Code, craft, creating

Exponential smoothing in Python

2014-02-12 3 min read coding

The problem

While measuring temperature using my Arduino and a TMP36, I found that the temperature reading fluctuated wildly. After reading up a little, it became clear that since the Arduino’s analog pin measures discrete values of 0-1023, and the voltage varies between 0-5V, the smallest difference that can be detected is ca. 4.9mV. For the TMP36, a temperature change of 1°C triggers a voltage change of 10mV, so the smallest temperature increment that can be registered is ±0.5°C. For additional fun, the sensor is only accurate to ±2°C, so plenty of opportunities for sensor fluctuations.

The solution

I figured I could get a better result by sampling more values and averaging them. Since I only needed actual readings every few seconds, I started by just sampling the previous few hundred values and taking a simple mean.
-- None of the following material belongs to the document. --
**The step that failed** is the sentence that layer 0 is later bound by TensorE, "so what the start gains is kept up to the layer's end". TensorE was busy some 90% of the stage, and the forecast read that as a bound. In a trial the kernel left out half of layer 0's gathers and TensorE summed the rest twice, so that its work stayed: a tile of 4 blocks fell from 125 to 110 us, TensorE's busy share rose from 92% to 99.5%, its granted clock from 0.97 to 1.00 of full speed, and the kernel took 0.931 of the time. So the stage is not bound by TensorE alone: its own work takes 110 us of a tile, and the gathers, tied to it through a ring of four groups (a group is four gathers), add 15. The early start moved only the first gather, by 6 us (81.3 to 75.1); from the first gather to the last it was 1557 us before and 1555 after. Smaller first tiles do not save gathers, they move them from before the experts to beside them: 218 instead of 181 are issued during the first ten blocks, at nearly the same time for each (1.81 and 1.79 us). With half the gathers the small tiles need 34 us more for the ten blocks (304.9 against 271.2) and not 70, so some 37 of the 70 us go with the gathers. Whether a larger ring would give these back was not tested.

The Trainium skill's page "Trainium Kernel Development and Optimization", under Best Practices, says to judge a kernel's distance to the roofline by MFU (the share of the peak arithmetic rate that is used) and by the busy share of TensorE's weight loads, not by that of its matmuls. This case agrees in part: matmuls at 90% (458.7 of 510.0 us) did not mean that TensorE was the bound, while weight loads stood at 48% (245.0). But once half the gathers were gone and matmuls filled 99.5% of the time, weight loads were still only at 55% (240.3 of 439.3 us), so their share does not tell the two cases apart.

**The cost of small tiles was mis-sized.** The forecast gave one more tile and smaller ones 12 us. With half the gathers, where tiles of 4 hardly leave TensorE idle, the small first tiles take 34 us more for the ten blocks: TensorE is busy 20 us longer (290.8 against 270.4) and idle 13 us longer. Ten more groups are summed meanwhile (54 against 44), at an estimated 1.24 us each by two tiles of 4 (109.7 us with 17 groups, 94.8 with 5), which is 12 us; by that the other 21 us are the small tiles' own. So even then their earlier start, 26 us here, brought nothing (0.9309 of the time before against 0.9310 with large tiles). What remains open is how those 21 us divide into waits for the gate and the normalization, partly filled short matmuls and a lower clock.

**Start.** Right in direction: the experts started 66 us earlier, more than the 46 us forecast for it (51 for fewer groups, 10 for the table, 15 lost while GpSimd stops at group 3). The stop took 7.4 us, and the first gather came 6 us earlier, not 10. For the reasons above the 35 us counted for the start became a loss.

The temperature, at least, was a lot more stable now. Then I tried a different method, comparing each temperature reading to the previous and adding 1% of the difference to the current value. This produced a relatively nice smoothing.

At this point, I realized this must be something which had a very common solution, and a brief bit of googling led me to the exponential moving average which seemed to be a good fit. I also quickly found a stackoverflow answer that had some sample Python code. It looked like a good start, but since I wanted to measure continuously, I wanted to refactor it a bit so that I could continuously smooth my readings without saving up a lot of previous values in memory. The below is what I ended up with.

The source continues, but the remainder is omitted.